For formal invitations, Black recommends engraving, the most elegant (and costly) printing style, which produces a raised type. She suggests engraving in gold or silver leaf on 200- or 300- pound, 100-percent-cotton paper. Letterpress type, another popular option, results in an indented print and lends a more casual feel to invitations. Requiring the same weight paper as engraving (but one soft enough to be depressed), letterpress type works better with soft ink colors such as brown and celadon rather than bold hues like jet black and scarlet. These colors appear dull when pressed into pulpy paper.
Black loves to experiment with typeface: "Mixing fabulous fonts is key." She combines script- and block-style lettering to achieve the most elegant design.
Choose Special Details
Jewels, dried flowers or fabric make a statement on even basic invites. Swarovski crystals and rhinestones, which can be arranged as a monogram or simply used to dot an i, are a stylish way of establishing a color theme and adding a bit of sparkle. "To me, crystals are more formal and elegant; colorful stones are fun and playful," says Black.
Embellishing invitations with dried flowers is a natural way to work in color. Choose a bright-orange or hot-pink (instead of pastel) bloom for a modern twist. Black recommends adorning a chocolate-brown engraved invite with a vibrant yellow sunflower.

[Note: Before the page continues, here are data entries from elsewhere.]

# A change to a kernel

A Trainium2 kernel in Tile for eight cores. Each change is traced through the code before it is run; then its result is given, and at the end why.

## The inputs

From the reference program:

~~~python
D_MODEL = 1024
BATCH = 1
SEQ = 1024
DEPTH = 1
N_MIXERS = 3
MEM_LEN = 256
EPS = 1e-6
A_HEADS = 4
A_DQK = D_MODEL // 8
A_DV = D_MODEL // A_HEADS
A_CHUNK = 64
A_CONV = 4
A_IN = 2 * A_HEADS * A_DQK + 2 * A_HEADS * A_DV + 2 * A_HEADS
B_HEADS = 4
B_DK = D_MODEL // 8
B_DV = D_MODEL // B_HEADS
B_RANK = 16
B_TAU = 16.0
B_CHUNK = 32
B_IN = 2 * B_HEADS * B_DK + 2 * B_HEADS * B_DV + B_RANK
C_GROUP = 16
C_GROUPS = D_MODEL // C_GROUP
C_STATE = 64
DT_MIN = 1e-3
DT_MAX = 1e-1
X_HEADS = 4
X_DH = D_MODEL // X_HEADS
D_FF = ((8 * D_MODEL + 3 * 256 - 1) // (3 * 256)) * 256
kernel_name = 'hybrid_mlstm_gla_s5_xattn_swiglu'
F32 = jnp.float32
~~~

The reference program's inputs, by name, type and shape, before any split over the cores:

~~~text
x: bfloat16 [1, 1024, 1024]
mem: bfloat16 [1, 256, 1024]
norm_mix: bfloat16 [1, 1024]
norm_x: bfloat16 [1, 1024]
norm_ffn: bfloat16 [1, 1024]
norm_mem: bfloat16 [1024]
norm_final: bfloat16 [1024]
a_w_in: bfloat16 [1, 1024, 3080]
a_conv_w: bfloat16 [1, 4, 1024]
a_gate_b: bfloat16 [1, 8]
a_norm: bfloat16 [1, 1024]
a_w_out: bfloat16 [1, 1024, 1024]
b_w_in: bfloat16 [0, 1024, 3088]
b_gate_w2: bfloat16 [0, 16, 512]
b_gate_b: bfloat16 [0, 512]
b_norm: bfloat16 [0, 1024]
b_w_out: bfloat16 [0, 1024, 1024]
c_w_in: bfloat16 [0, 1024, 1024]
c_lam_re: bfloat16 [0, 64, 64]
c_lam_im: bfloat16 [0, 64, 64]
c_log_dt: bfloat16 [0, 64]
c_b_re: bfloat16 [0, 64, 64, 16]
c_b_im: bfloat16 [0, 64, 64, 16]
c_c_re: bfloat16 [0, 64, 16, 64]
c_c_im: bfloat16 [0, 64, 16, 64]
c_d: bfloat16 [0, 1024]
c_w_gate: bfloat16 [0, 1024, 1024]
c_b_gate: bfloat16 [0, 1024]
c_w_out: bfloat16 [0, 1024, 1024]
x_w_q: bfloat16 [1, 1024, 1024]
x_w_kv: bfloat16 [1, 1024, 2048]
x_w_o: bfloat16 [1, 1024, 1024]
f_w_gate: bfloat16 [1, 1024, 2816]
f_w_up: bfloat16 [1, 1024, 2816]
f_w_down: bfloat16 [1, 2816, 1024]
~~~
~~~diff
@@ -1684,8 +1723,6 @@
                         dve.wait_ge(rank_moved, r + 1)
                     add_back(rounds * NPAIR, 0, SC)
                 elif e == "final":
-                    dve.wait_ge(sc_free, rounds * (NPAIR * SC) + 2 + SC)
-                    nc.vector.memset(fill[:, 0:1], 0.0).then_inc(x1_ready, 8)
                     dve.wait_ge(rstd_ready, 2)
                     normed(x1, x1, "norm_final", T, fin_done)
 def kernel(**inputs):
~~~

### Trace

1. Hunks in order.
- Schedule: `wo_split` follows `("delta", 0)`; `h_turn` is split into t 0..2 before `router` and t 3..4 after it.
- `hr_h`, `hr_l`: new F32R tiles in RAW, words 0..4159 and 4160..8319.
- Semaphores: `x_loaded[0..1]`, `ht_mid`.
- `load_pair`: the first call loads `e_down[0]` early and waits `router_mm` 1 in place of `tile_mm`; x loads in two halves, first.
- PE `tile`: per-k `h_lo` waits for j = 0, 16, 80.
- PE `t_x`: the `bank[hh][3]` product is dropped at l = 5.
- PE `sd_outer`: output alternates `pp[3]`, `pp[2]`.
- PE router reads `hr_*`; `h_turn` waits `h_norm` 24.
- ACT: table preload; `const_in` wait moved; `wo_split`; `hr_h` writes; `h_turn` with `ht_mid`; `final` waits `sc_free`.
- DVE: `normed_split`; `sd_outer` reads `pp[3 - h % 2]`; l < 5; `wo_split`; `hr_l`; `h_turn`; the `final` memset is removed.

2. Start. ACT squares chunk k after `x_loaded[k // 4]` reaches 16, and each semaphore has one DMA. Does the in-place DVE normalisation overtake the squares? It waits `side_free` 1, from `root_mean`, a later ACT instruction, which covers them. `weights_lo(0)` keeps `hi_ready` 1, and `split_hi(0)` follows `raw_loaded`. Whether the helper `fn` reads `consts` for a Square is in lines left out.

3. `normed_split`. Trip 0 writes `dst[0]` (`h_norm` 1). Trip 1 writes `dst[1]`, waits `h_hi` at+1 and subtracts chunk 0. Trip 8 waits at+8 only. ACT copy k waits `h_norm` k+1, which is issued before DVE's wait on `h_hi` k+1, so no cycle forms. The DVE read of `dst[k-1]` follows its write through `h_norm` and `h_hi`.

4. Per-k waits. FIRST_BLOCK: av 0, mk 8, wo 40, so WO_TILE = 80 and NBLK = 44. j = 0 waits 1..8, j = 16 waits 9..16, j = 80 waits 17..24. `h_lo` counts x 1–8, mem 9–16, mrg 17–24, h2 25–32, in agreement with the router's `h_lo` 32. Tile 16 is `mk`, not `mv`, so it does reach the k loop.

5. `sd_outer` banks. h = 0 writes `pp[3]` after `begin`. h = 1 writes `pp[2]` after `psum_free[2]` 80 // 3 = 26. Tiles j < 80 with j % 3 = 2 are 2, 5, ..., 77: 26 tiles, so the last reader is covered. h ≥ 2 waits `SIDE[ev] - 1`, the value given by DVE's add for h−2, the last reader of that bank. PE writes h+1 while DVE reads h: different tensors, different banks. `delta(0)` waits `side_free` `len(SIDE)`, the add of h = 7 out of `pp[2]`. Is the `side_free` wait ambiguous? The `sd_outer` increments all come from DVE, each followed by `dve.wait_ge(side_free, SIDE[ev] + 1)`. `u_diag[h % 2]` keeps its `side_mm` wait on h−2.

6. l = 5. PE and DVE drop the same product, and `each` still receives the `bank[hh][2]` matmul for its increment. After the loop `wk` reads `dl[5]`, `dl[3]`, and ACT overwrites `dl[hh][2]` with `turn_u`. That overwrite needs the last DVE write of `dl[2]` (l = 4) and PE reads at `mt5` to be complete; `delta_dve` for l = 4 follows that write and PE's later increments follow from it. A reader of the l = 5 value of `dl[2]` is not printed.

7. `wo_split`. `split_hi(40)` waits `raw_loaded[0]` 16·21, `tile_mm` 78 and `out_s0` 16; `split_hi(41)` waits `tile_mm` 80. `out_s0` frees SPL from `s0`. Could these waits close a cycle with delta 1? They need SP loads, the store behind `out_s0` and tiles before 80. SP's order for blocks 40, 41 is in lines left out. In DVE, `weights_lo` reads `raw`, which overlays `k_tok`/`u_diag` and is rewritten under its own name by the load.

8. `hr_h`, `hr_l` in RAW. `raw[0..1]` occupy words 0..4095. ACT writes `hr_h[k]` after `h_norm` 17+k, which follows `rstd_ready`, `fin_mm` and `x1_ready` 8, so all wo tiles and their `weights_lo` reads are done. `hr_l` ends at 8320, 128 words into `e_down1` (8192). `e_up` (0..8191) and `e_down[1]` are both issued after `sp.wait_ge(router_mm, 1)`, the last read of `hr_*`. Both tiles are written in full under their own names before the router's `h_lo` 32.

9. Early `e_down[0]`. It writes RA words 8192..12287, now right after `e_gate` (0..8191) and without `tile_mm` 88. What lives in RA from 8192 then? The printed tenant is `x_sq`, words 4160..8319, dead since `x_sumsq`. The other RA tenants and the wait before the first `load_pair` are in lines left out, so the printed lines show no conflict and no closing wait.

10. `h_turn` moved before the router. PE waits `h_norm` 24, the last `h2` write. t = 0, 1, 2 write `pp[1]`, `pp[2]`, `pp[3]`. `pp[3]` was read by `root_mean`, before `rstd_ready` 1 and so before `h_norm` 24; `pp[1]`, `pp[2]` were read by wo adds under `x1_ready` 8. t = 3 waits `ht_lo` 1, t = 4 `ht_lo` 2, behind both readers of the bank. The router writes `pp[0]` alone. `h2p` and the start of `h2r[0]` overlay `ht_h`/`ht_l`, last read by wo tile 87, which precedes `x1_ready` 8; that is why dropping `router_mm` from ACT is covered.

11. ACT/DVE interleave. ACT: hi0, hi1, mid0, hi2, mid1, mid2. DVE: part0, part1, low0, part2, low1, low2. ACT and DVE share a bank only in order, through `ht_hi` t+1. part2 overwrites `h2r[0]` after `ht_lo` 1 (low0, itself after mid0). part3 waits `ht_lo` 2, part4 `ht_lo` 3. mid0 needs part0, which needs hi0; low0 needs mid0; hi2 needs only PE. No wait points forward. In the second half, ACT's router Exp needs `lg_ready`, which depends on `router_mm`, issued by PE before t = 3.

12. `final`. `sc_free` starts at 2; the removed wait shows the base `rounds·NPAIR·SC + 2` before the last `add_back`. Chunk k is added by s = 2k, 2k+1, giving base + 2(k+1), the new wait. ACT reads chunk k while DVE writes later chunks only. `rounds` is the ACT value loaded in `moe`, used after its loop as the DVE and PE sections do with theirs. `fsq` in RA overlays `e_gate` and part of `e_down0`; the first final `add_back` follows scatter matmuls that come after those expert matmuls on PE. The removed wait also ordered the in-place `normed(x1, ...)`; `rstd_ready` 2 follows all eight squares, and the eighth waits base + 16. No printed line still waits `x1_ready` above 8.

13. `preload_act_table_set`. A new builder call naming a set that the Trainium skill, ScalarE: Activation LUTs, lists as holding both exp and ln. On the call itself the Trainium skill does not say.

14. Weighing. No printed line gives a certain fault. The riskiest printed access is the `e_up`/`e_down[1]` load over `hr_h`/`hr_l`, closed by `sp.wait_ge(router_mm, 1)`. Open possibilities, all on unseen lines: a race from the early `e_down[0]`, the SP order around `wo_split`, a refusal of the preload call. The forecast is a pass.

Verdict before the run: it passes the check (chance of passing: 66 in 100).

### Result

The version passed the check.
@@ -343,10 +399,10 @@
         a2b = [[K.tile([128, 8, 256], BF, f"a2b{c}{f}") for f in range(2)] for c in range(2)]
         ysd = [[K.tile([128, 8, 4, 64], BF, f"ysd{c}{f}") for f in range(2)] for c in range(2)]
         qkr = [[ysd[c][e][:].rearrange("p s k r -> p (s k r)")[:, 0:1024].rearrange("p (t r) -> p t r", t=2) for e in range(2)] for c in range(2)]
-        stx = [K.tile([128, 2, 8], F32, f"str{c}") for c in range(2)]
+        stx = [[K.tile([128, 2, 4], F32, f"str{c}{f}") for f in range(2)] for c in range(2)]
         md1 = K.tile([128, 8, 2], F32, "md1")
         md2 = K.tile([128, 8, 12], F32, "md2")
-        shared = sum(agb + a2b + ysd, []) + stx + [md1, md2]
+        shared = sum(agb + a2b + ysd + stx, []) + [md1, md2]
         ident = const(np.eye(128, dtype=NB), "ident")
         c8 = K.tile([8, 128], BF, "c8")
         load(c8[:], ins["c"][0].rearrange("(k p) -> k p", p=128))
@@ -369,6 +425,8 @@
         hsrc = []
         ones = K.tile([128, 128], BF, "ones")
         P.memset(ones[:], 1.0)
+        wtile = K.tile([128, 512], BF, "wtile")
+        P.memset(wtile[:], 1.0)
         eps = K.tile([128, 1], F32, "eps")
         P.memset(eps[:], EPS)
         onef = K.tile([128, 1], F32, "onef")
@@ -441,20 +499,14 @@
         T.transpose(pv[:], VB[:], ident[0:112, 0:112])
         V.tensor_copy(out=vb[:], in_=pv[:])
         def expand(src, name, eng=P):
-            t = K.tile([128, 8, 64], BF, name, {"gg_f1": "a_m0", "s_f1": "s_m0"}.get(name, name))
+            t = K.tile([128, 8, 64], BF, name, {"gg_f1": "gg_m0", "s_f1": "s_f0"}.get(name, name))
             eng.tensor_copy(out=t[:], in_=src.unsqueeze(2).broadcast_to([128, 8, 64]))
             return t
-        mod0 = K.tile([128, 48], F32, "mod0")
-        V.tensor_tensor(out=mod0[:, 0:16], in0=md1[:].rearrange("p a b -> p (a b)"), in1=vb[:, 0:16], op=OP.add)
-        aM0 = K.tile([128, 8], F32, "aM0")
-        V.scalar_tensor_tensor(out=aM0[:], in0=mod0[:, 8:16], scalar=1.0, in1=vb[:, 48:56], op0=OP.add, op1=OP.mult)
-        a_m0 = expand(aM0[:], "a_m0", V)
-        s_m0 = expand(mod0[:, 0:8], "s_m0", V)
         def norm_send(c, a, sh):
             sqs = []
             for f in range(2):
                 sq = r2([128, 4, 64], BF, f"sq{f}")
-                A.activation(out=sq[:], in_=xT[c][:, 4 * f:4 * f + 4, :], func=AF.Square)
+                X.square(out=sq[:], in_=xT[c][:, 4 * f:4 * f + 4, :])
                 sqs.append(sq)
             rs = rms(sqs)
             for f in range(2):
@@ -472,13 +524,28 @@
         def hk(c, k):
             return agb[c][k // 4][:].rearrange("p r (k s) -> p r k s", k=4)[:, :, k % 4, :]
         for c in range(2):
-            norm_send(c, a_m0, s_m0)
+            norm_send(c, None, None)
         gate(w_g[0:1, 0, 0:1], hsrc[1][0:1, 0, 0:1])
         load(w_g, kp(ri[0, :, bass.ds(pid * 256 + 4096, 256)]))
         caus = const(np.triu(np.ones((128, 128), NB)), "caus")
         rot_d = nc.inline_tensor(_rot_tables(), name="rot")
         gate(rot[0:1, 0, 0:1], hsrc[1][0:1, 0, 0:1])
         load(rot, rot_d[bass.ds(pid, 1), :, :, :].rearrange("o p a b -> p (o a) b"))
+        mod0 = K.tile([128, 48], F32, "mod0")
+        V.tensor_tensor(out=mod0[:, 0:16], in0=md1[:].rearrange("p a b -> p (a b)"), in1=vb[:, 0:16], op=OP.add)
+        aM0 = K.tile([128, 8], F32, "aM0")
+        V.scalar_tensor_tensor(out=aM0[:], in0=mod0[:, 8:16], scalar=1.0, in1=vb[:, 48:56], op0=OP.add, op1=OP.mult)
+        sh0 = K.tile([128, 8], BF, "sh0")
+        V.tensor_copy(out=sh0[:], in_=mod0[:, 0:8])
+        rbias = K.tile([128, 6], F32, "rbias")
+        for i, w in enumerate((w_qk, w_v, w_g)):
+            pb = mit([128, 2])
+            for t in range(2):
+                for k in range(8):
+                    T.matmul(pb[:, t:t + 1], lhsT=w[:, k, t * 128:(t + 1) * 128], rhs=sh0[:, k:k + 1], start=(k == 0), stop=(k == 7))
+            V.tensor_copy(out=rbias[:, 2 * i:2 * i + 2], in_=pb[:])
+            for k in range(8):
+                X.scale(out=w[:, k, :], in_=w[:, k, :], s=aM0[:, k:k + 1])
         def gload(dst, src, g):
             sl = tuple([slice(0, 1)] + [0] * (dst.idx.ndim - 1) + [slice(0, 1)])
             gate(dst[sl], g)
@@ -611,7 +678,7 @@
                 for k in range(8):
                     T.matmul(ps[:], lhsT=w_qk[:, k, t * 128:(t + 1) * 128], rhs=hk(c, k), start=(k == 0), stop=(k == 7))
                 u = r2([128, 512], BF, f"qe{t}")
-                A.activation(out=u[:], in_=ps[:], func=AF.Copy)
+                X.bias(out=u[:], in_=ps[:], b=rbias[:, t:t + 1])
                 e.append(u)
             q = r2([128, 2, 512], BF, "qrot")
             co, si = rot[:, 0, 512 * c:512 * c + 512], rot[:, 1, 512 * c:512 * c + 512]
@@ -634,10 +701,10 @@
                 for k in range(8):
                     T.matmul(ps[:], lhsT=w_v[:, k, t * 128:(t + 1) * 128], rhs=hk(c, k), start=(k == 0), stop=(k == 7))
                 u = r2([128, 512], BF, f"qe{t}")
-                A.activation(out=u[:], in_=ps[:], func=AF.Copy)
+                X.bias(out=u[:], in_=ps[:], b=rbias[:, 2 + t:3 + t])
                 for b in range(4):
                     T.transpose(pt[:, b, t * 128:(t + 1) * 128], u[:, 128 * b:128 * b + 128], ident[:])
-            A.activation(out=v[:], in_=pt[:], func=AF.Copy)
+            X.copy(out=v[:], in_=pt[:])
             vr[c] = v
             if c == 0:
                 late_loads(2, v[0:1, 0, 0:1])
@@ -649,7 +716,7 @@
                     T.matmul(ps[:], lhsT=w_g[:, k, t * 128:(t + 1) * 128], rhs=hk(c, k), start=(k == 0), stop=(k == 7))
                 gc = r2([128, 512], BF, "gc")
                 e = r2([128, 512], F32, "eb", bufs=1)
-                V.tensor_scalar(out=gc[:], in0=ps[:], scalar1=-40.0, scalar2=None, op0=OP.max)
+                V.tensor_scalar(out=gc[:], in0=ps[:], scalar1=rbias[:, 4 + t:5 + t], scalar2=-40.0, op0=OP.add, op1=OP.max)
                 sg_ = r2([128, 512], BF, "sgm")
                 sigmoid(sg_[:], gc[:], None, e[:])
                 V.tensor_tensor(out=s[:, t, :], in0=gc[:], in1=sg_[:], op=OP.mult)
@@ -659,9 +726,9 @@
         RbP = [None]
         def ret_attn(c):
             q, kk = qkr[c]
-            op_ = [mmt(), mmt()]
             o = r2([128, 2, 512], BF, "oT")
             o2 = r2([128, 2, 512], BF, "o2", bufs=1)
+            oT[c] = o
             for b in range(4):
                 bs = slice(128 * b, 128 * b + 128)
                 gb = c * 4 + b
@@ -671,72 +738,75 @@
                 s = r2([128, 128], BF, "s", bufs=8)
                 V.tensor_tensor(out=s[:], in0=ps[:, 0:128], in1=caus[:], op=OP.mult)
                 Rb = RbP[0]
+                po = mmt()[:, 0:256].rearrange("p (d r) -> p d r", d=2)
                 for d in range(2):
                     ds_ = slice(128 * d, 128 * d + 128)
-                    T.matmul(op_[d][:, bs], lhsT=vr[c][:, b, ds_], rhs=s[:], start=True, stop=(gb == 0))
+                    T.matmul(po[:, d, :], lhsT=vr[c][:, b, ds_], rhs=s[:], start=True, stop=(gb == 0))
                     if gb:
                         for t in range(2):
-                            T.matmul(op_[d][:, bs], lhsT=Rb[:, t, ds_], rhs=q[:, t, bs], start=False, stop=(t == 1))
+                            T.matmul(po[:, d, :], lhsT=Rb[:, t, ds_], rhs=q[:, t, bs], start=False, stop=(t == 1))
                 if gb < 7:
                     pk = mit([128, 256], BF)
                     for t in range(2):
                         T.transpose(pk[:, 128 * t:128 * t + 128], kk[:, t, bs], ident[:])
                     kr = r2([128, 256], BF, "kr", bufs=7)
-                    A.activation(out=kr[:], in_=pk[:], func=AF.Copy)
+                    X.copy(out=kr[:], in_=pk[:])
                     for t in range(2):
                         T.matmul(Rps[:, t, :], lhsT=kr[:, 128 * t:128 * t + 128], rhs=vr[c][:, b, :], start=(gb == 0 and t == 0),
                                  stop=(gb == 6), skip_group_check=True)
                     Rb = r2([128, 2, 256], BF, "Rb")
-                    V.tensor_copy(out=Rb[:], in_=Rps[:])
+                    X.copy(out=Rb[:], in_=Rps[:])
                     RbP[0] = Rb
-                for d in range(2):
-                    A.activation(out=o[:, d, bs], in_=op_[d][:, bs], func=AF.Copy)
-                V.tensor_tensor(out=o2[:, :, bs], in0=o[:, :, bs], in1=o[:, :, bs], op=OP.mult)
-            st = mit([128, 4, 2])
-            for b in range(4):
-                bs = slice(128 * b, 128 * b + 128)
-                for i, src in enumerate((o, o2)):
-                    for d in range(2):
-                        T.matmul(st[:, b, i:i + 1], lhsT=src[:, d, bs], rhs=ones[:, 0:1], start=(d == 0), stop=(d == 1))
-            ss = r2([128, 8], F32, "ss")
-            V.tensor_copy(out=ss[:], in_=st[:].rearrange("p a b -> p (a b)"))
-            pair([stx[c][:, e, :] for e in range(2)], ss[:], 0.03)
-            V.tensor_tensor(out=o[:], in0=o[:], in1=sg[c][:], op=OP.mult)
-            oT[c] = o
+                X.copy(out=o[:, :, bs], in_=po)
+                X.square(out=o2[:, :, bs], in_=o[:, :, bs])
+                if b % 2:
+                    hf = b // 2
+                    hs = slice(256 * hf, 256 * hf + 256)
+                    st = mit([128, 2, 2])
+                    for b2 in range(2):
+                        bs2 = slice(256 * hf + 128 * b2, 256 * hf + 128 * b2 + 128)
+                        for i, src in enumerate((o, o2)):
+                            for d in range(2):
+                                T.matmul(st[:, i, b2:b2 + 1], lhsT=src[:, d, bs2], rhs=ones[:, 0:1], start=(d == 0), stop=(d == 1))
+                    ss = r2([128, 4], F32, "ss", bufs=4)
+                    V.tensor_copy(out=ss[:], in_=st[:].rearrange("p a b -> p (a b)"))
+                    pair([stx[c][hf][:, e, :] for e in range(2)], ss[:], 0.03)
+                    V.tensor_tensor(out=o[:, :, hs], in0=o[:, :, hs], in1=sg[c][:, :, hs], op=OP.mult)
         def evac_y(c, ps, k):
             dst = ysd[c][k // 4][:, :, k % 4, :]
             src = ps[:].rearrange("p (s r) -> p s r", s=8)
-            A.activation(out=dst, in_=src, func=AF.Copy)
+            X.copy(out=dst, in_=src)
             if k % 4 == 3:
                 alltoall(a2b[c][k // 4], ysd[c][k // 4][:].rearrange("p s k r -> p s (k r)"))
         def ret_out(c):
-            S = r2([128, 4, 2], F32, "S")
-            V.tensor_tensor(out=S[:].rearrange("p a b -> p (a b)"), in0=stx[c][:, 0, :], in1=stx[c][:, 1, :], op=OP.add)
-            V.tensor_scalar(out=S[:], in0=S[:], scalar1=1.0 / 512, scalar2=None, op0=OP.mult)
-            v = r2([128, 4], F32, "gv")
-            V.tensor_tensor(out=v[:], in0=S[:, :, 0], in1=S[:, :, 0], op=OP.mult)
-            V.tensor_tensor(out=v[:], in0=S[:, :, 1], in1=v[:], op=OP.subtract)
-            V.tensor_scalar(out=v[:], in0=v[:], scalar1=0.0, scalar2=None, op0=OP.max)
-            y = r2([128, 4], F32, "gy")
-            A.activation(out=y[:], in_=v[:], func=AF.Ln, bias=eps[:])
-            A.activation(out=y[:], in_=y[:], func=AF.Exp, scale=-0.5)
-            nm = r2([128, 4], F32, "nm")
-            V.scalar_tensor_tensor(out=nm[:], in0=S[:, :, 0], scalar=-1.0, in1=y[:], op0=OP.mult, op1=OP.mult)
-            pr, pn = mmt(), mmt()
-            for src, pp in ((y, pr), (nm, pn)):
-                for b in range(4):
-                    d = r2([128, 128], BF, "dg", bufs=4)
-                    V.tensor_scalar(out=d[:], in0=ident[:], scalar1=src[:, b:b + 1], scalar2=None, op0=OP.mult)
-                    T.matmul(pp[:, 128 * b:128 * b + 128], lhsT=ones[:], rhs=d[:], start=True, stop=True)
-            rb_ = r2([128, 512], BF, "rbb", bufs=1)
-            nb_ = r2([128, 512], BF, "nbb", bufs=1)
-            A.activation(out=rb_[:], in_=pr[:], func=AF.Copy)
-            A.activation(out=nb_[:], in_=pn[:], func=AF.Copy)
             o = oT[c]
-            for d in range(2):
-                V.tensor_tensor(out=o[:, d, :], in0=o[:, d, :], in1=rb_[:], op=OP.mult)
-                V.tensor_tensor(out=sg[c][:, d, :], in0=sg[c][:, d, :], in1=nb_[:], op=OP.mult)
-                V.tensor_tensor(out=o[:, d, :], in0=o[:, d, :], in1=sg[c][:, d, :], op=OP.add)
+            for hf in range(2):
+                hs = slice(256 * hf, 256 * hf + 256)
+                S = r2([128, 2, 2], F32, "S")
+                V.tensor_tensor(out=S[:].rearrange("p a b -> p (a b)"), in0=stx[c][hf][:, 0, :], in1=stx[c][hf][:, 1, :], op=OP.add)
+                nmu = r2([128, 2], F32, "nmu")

Touches of lace, organza or silk are perfect for invitations to a summer fete. All can be wrapped around your invites and tied in bows or made into pockets for enclosure cards on a tri-fold invitation. Lace or organza can achieve a romantic, delicate look; silk adds rich texture and a punch of color.
Upgrade Your Packaging
To dress up a standard invitation, Black uses envelopes and boxes lined with lace or colored silk. Envelopes made entirely of lotus silk (which is thin and flat) and boxes covered in linen or silk doupioni (a perfect fabric for embroidering a logo or meaningful quote) are ultrachic packaging options. Fasten your envelopes with a wax seal in yellow, teal or pink to make your invites even more memorable.